Lung cancer is the leading cancer killer and the most common type of cancer in Hong Kong. In a study, Professor Tony S.K. Mok of The Chinese University of Hong Kong’s (CUHK) Faculty of Medicine (CU Medicine) and an international team of experts in lung cancer, found that combining the immunotherapy drugs tremelimumab and durvalumab with chemotherapy, can significantly improve progression-free survival and overall survival of patients with metastatic non-small cell lung cancer (NSCLC). This regimen represents a potential new option in first-line treatment for these patients.
The teams recruited 1,013 patients from 142 sites in 18 countries for a Phase 3 study that compared treatment outcomes of combined immunotherapy and chemotherapy versus chemotherapy alone.
Patients were randomly assigned to one of three treatment arms: immune checkpoint inhibitors tremelimumab plus durvalumab with chemotherapy (T+D+CT arm); durvalumab with chemotherapy (D+CT arm); or chemotherapy only (CT arm).

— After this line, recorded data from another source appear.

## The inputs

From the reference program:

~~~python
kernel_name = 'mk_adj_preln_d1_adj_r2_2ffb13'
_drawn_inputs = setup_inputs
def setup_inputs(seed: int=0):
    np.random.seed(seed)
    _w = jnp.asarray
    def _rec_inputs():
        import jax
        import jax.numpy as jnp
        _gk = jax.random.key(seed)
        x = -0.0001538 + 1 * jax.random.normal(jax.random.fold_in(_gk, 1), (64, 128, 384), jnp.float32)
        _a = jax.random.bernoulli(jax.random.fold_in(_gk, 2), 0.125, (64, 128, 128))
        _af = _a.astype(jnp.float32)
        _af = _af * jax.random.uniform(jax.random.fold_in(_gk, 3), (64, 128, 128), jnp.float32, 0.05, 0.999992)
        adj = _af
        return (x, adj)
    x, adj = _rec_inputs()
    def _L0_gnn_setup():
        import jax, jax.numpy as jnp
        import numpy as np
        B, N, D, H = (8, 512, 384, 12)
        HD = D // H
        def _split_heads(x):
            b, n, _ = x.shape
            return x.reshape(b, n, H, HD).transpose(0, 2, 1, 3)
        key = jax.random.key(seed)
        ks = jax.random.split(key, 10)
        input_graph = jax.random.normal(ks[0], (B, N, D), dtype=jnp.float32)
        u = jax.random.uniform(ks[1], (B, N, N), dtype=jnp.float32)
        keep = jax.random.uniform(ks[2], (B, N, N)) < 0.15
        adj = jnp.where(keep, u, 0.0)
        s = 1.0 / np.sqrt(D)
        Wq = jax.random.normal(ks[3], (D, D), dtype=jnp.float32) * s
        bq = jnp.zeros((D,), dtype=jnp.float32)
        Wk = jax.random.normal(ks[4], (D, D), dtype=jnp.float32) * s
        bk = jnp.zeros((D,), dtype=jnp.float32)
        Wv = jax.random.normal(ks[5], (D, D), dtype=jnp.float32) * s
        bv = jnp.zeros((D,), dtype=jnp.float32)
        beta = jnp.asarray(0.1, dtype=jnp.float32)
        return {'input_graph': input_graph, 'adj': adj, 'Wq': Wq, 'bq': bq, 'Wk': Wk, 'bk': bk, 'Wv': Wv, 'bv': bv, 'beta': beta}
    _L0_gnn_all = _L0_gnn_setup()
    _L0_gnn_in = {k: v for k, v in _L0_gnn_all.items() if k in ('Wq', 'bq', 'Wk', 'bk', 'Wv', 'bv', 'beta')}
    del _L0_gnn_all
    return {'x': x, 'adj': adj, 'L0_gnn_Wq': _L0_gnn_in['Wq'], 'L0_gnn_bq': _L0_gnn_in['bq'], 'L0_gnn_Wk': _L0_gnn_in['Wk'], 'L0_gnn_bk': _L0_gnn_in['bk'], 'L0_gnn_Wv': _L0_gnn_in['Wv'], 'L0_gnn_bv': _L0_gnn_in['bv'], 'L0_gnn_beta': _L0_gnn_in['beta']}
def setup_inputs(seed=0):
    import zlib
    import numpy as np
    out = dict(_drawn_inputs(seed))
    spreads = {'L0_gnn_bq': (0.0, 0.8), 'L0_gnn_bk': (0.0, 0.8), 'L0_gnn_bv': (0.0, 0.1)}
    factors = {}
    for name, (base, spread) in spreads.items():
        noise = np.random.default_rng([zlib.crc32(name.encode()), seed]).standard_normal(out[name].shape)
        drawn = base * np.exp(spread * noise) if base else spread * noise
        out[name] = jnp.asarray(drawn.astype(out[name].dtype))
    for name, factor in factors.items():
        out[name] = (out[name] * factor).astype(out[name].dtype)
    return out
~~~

The results showed that treatment outcomes were better for patients who received immunotherapy combined with chemotherapy. In particular, the T+D+CT arm showed significant improvement compared with patients who received only chemotherapy, as it doubled their 12-month progression-free survival rate and increased their 24-month overall survival rate by 50 percent.

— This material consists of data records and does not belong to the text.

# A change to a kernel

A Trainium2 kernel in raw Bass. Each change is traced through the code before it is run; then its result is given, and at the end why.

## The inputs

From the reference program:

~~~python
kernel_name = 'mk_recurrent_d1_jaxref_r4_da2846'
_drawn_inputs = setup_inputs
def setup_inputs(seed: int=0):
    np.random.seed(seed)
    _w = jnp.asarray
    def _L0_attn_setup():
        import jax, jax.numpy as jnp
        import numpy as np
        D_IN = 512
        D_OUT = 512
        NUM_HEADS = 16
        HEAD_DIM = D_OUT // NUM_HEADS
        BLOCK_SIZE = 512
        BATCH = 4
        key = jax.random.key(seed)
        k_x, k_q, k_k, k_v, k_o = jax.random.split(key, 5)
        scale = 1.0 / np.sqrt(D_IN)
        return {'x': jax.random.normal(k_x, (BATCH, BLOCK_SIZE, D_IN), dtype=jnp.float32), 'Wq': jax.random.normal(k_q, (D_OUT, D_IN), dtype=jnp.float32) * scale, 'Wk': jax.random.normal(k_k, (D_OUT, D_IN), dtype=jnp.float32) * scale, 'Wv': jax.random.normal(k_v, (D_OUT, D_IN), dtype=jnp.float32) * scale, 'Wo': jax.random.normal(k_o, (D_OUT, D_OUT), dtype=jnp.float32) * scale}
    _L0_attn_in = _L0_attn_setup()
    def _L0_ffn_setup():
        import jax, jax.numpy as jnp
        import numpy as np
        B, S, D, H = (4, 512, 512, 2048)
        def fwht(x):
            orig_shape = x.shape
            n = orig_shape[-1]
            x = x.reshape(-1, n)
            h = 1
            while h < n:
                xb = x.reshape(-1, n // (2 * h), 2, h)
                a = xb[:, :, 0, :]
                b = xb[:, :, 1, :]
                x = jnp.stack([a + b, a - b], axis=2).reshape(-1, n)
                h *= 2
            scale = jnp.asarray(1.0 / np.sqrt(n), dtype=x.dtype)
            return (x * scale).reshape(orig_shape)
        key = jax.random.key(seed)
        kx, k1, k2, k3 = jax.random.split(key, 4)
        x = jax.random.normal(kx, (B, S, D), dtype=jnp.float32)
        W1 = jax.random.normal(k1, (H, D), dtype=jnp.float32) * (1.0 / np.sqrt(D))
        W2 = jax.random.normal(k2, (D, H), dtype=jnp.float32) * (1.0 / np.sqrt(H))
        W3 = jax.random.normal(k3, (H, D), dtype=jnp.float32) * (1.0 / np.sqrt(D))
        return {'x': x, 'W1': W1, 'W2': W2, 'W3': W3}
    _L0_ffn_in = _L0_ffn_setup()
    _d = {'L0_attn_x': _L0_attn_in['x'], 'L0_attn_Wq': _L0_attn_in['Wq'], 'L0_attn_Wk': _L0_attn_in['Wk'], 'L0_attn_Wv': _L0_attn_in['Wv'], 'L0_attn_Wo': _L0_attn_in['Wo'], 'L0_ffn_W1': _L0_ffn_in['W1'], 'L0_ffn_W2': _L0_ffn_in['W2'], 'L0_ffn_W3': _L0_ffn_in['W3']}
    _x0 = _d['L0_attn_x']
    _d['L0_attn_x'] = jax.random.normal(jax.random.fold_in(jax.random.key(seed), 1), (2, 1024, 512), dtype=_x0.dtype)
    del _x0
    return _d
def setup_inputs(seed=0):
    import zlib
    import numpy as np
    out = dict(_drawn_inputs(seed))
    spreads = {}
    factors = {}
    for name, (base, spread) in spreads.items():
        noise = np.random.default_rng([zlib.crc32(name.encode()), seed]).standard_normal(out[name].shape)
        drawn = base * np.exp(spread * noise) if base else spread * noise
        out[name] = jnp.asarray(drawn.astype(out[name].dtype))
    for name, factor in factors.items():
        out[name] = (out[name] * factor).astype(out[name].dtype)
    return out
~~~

Professor Mok, Li Shu Fan Medical Foundation endowed Professor and Chairman of the Department of Clinical Oncology at the CUHK Department of Clinical Oncology, said the study provides a new treatment option for metastatic NSCLC patients. Using the two drugs along with chemotherapy significantly improved survival without a clinically meaningful increase in tolerability burden. He said they are grateful to have obtained approval from the U.S. Food and Drug Administration to apply this new treatment regime for patients with metastatic NSCLC in the United States.
He also pointed out that adding the immune drug tremelimumab, an anti-cytotoxic T-lymphocyte-associated antigen 4, extended clinical benefits to patients with PD-L1-negative tumours. These patients appeared to make the greatest gains in survival outcomes from this new combined therapy.

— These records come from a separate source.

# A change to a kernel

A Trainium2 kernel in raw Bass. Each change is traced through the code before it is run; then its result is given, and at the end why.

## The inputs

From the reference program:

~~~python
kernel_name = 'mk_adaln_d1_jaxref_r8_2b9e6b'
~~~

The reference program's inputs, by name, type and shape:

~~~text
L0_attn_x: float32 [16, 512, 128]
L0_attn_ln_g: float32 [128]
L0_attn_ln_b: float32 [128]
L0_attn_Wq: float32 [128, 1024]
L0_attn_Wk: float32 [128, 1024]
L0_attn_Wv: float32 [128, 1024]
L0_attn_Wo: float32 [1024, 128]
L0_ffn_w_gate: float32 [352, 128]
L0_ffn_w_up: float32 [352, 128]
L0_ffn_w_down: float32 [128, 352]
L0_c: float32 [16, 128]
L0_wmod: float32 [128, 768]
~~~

Immune checkpoint inhibitors are a standard first-line therapy for advanced or metastatic NSCLC with PD-L1 expression, known as anti-PD-1 checkpoint inhibitors. Durvalumab is one of those drugs. However, patients with PD-L1-low or PD-L1-negative tumours are less likely to respond to anti-PD-1 therapy, underling the need for new therapeutic strategies with immunotherapy combinations.